Growing old
Growing old is something which, for most, is as natural a stage of life as adolescence, and it isn't easy!
Although growing older is gradual, because there are sometimes significant health issues it can seem to happen suddenly, and that can be traumatic. Often it is a fall, which can result in broken bones which take longer to heal, therefore affecting mobility and independence. Even after recovery, there can be a loss of confidence. Sometimes it is a very serious event such as a stroke or heart attack, which again affects confidence and independence, even after recovery. There may be conditions associated with old age such as sight or hearing loss, and it is easy to feel more and more powerless as the conditions advance and increase in severity, and these can feel like conditions which can often only be improved with the use of hearing aids or glasses. They are just part of 'growing old' and there is no recovery. This is not always true, though, and sometimes, particularly with some eye conditions, there have been great advances in treatment which do provide a measure of recovery - but what matters, often, is that the conditions are there at all - reminding us that we are in the 'Twilight' years, we're 'on the way out', we're 'seniors' or 'pensioners'. There is no recovery from old age.
Of course, there are significant illnesses associated with older age such as Parkinson's Disease, Type 2 Diabetes, cancer, dementia, lung diseases and others, some of which may have developed out of historic family tendencies to develop them, and some may possibly develop out of early lifestyle choices. Some may arrive out of nowhere! How, when and why they arrive is not significant once they are part of life, but what can be significant is how they are dealt with. Not just medically, with treatment, but psychologically.

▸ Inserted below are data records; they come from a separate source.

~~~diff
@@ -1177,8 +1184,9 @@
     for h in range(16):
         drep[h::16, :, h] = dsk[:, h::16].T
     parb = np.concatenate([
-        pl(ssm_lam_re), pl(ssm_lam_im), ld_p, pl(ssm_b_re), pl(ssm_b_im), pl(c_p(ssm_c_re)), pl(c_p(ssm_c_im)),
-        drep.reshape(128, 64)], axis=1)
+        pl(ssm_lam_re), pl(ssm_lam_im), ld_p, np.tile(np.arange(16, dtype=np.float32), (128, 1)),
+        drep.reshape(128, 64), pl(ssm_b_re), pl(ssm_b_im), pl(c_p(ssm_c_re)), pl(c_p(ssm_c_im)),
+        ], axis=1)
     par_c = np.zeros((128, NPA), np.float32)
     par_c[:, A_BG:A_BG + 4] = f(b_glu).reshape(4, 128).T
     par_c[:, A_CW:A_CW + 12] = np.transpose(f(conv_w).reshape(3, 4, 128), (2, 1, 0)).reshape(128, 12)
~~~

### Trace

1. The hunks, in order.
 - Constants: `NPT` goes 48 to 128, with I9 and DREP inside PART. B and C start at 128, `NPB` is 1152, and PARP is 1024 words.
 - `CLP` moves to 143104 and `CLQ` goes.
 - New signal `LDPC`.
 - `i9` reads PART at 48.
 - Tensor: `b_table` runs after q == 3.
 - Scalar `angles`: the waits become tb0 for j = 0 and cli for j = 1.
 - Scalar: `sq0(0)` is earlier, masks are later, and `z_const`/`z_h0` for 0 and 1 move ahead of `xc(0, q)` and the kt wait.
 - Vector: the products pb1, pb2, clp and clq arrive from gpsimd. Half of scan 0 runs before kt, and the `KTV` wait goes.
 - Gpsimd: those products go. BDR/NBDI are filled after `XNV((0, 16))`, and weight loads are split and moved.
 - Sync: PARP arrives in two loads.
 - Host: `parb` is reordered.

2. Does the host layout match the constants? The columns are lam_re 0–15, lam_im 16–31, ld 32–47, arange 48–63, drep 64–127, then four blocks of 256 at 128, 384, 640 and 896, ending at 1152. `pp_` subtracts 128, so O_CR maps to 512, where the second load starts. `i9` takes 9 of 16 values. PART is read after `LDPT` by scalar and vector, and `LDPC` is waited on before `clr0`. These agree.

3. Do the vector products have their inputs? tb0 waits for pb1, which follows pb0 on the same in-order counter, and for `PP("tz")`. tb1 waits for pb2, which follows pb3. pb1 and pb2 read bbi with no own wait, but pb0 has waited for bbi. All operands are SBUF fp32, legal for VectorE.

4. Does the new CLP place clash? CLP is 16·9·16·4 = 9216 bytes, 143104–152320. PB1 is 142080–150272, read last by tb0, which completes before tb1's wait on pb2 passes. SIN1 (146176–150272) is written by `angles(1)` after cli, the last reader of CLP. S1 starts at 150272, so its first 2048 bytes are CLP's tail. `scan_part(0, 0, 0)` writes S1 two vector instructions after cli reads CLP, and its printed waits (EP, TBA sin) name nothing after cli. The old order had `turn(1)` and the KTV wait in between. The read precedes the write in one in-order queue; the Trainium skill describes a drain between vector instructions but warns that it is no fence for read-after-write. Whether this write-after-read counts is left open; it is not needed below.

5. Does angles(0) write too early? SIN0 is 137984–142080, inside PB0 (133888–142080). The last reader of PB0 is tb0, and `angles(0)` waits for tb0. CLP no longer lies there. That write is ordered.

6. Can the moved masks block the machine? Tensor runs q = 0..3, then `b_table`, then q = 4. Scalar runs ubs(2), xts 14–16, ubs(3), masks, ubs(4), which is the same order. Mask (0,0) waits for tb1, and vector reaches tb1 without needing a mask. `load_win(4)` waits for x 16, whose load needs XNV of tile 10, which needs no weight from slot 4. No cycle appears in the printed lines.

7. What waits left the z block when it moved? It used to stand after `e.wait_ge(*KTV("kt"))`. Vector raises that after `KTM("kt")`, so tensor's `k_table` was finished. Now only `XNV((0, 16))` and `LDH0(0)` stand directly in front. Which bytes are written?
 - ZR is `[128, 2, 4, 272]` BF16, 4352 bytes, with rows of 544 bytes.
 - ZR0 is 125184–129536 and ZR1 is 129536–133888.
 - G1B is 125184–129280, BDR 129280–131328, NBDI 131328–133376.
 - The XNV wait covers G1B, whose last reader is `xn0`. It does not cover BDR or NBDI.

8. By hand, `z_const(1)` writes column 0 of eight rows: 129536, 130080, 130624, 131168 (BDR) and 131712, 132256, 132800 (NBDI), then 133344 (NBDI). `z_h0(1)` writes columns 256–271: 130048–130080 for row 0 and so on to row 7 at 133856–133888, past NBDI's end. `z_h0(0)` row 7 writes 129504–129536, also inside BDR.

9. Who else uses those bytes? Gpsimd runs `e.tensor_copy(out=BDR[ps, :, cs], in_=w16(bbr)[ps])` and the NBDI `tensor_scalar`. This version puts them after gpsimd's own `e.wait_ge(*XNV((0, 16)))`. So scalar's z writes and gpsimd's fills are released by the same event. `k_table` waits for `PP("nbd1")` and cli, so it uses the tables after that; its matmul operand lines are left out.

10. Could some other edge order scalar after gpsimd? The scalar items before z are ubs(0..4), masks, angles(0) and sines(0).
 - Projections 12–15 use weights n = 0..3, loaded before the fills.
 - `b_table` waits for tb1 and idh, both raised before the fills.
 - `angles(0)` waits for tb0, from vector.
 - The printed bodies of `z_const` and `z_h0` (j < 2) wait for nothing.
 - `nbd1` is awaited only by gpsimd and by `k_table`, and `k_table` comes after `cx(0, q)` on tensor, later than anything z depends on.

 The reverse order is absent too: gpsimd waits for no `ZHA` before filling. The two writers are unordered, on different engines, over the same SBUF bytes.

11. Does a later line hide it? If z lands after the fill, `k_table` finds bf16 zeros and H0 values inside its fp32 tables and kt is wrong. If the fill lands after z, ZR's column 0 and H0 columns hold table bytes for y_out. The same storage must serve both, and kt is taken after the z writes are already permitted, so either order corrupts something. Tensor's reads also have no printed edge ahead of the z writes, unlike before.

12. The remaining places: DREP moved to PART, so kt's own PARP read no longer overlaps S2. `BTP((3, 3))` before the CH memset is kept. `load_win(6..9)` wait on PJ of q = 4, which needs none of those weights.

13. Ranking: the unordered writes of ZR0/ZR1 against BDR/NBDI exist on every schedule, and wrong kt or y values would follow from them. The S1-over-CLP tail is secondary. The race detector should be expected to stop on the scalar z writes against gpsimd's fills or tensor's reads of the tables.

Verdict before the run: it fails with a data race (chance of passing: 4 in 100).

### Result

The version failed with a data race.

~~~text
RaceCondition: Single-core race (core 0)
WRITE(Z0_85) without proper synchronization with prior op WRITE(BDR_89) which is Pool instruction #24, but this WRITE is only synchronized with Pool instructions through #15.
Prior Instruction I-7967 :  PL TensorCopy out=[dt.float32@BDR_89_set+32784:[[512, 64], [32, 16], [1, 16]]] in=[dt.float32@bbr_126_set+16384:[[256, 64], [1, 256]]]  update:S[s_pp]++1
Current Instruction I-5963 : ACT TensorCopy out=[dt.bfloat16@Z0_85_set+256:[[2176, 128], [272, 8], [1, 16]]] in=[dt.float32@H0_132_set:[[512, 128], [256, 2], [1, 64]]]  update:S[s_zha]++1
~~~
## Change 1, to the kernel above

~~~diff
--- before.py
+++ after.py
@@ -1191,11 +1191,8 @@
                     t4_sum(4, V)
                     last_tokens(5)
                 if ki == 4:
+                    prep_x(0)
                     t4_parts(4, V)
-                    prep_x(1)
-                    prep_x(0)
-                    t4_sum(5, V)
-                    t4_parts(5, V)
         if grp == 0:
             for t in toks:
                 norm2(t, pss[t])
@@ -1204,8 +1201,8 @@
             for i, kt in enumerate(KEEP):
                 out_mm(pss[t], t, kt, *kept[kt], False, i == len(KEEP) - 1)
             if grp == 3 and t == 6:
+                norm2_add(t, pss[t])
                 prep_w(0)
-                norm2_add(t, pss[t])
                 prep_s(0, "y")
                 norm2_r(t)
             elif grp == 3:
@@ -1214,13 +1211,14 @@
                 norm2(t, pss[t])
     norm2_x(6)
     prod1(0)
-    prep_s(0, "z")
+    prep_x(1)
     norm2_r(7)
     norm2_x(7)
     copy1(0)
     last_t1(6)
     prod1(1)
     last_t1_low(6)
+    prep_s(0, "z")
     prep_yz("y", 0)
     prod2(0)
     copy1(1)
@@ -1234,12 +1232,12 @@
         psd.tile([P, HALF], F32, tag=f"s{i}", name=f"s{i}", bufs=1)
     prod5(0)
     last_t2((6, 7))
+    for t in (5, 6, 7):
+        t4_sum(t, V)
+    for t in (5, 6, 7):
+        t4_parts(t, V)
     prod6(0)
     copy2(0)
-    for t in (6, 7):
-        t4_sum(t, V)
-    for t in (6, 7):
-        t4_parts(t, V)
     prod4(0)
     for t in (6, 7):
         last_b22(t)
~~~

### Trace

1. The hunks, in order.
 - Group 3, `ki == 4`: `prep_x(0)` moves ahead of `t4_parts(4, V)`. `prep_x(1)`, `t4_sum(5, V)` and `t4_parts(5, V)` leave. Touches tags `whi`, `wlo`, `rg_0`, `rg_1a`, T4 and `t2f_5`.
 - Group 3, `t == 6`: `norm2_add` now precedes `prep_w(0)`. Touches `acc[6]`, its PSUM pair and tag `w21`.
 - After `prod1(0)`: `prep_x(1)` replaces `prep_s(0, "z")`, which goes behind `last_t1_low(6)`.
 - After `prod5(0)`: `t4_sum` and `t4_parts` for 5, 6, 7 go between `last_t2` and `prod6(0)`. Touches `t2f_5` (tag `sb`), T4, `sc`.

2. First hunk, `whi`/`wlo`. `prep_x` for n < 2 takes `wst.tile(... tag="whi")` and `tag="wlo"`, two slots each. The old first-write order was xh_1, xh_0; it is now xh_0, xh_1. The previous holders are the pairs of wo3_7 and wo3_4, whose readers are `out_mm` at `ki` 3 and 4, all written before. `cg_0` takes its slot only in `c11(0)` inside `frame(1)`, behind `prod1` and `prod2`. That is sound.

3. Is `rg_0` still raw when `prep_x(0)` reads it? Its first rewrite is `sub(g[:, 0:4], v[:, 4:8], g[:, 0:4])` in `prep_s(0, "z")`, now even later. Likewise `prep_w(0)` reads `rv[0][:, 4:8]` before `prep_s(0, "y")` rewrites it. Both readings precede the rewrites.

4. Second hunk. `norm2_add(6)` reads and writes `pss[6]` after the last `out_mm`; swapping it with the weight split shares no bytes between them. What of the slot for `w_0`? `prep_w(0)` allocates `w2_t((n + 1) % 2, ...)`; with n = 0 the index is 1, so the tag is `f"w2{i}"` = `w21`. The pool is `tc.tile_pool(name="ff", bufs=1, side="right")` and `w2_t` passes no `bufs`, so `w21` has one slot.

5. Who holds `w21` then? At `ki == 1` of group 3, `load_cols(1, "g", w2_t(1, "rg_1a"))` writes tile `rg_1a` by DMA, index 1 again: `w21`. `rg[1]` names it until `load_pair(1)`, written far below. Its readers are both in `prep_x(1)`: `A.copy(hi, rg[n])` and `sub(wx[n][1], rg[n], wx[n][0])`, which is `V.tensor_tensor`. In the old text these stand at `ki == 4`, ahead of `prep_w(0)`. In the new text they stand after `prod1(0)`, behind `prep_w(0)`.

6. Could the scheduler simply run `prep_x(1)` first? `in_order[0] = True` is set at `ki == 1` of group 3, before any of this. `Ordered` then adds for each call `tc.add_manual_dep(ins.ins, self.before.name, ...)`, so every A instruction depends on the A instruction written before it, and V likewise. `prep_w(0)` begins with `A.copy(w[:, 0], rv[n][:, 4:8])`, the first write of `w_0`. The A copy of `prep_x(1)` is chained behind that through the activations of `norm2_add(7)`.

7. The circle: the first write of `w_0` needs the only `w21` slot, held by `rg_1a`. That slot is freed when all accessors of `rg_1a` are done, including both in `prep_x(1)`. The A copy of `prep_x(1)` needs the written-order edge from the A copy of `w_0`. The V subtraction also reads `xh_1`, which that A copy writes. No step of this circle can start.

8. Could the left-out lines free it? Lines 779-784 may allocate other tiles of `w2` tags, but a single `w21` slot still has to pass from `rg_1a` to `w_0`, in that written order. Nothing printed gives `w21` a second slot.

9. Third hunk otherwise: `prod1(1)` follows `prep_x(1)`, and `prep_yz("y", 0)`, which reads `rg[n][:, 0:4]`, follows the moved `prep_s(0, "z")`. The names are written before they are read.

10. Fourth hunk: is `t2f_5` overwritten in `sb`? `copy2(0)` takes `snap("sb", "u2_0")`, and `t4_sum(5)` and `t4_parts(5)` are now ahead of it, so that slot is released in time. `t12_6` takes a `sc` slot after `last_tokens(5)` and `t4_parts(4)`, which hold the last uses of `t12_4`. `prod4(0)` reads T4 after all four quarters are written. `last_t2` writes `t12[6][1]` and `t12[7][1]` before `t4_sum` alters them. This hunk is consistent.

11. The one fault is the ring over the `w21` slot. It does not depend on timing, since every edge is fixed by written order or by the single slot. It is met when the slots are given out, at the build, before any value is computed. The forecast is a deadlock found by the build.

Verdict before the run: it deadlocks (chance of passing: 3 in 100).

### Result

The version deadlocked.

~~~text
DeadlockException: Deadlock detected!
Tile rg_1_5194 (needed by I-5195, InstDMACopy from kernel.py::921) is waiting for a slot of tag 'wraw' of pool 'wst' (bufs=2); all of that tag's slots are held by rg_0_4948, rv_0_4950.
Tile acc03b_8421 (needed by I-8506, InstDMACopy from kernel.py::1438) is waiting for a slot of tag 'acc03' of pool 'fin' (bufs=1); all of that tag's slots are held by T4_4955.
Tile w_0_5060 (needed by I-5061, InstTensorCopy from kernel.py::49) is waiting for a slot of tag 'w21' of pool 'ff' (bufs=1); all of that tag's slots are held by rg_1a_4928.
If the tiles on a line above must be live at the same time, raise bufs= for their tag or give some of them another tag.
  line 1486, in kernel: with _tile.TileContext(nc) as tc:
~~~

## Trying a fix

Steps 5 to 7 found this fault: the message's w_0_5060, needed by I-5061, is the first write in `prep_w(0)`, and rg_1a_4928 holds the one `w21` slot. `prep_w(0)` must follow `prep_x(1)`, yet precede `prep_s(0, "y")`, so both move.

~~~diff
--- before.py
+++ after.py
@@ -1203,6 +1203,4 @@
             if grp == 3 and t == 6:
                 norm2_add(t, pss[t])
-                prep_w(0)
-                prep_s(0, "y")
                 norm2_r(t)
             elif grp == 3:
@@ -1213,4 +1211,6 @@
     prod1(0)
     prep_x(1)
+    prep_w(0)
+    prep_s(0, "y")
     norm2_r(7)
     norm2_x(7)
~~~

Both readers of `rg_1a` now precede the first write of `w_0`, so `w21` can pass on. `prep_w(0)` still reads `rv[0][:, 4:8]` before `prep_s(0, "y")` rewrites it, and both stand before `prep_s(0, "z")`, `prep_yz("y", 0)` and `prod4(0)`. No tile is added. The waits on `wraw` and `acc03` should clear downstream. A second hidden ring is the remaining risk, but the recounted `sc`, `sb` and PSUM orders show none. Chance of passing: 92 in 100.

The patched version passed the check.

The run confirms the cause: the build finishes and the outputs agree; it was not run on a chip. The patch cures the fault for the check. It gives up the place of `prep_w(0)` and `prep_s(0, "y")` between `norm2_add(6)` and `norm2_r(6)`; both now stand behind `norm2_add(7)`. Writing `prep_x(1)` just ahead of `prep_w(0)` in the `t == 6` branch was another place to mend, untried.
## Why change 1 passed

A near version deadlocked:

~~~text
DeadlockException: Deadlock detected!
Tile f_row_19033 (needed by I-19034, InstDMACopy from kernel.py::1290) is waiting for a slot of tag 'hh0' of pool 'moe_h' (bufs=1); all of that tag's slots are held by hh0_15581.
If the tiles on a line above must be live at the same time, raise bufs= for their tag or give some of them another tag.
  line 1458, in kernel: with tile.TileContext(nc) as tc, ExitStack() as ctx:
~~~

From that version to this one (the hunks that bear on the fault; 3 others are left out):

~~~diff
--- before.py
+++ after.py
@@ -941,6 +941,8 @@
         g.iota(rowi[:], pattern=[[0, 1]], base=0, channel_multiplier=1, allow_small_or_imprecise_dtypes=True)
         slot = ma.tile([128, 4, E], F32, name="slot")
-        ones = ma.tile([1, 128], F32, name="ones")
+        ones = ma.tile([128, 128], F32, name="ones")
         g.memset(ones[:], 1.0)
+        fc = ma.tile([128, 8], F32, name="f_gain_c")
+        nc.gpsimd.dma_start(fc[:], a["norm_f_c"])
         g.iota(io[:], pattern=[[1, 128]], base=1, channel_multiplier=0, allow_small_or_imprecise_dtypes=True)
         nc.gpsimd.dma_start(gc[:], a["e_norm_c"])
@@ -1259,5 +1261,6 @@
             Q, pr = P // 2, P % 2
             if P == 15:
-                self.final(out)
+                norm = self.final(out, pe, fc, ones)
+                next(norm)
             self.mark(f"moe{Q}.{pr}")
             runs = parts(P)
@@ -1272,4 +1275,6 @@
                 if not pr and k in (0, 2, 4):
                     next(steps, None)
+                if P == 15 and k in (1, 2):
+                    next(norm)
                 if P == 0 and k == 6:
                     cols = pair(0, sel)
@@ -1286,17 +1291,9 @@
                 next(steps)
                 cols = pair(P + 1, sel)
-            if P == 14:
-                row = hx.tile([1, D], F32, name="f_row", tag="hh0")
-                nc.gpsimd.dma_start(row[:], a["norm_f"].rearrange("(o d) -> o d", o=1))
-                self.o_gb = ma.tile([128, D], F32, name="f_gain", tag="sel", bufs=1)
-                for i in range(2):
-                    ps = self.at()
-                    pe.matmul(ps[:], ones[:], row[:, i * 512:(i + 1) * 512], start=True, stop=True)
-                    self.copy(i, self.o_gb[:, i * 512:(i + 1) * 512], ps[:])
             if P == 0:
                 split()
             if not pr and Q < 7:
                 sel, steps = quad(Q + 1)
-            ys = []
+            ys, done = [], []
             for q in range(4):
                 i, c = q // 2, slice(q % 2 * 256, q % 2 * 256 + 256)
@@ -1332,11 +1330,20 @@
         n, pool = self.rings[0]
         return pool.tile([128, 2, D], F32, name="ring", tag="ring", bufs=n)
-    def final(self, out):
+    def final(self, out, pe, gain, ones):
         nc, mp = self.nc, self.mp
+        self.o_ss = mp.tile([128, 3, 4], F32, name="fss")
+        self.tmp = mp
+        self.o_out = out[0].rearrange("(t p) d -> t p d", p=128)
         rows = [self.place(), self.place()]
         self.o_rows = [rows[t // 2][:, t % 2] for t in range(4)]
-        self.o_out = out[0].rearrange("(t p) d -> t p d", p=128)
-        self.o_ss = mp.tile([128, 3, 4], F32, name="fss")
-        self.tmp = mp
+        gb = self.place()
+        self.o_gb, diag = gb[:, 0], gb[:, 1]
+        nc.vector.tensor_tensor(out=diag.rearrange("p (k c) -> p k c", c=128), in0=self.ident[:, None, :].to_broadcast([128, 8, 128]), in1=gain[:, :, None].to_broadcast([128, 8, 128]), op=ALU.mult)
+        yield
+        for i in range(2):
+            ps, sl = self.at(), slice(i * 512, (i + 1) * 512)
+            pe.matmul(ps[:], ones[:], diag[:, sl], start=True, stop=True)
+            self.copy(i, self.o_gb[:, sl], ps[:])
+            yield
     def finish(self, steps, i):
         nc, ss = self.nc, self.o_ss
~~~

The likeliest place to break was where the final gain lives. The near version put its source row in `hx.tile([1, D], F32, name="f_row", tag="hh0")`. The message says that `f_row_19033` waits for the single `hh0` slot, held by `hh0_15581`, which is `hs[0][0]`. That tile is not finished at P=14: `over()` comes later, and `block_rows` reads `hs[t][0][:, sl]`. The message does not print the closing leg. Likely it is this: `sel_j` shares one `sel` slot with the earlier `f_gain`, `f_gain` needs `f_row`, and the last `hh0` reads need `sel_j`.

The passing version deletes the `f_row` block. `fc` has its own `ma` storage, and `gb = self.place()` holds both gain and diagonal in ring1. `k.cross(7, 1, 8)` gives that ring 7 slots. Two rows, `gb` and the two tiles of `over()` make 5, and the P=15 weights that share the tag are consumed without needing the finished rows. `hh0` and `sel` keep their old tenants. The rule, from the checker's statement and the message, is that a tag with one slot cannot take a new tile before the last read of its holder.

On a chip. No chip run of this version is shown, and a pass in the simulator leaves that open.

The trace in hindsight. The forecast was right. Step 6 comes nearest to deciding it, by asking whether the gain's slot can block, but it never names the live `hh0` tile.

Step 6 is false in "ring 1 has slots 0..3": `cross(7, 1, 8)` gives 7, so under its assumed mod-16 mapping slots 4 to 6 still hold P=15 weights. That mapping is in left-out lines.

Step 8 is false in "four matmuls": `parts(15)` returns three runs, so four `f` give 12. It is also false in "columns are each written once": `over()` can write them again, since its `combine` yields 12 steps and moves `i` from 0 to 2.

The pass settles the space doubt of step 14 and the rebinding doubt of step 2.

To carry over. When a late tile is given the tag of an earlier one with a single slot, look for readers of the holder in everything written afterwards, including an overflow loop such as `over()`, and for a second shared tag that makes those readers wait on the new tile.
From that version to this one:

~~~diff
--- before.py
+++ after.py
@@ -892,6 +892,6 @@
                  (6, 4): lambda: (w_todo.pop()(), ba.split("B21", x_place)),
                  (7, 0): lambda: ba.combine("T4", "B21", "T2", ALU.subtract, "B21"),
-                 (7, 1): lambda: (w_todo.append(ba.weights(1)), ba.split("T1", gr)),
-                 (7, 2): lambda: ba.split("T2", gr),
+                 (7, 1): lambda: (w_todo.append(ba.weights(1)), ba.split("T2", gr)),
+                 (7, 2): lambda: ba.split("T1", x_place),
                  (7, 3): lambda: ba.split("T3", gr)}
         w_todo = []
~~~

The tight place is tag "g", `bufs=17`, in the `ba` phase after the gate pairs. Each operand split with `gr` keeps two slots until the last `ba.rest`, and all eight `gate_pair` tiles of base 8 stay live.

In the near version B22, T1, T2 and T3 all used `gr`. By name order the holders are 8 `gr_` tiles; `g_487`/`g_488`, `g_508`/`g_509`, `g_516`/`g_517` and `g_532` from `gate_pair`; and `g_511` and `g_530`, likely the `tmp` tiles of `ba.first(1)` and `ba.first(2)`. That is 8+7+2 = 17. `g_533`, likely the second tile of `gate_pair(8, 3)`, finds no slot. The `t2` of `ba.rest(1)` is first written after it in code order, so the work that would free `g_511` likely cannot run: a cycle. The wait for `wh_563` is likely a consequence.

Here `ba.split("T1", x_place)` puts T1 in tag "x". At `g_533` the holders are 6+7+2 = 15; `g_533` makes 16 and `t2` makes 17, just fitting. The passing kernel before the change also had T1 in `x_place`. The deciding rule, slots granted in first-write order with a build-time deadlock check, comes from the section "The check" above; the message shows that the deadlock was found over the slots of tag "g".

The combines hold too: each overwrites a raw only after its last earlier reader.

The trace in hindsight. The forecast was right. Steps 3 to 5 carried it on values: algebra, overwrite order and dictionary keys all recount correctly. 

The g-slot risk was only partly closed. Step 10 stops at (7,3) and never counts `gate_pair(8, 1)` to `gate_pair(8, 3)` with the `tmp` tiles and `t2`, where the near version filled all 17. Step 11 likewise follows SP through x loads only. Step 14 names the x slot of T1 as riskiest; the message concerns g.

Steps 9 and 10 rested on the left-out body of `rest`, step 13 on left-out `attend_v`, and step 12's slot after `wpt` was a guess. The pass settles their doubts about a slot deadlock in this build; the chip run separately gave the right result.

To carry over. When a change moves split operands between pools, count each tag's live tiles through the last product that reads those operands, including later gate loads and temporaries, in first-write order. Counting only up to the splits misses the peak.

We can feel we are meant to just accept that our bodies don't work as they used to, that we are becoming frail, that we can fall easily, that we are forgetful, that we can no longer participate in activities which used to light up the week, that we can't always eat the food we used to enjoy - and so it goes on. Then there comes the time when we have to give up our independence and need a 'care package', or even more traumatic, we have to give up our homes and move into full-time care. We have to move into an institution, where we can easily lose our sense of self as we become just one of the 'residents' or a 'service user'. We have given up our ability to drive, to walk, to take a bath, to climb the stairs. We have had to reduce our entire house full of contents to those which will fit into just one room. We have lost a sense of privacy and we are no longer able to maintain our personal boundary.
It is easy to see how everyone can be affected by the ageing process to some degree, and there are many wonderful, patient, understanding and caring younger people who do all they can to help, but there is often a shortage of time to spend on listening to the sadness, the sense of loss, the anger, the grief, the shame, the loss of power and control in many areas of life, which the increasing years inflict. Empathy is wonderful, but it is not always enough. Added to which, as perhaps a last-ditch attempt to hang on to some sense of dignity, it can be difficult for some older people to feel able and willing to accept their vulnerability, which means they find it hard to share their feelings. They may seem cross or stubborn, they refuse to comply, but just beneath the surface, they could be crying out to be listened to and understood!
Offering therapy, in the form of a safe, confidential space - either dedicated to counselling and psychotherapy, or in the place where the older person is living, can help by providing the opportunity for the sharing of some of the difficult feelings brought up by the challenges of ageing, whilst maintaining respect, and enabling a sense of empowerment where the client can regain a sense of dignity and value.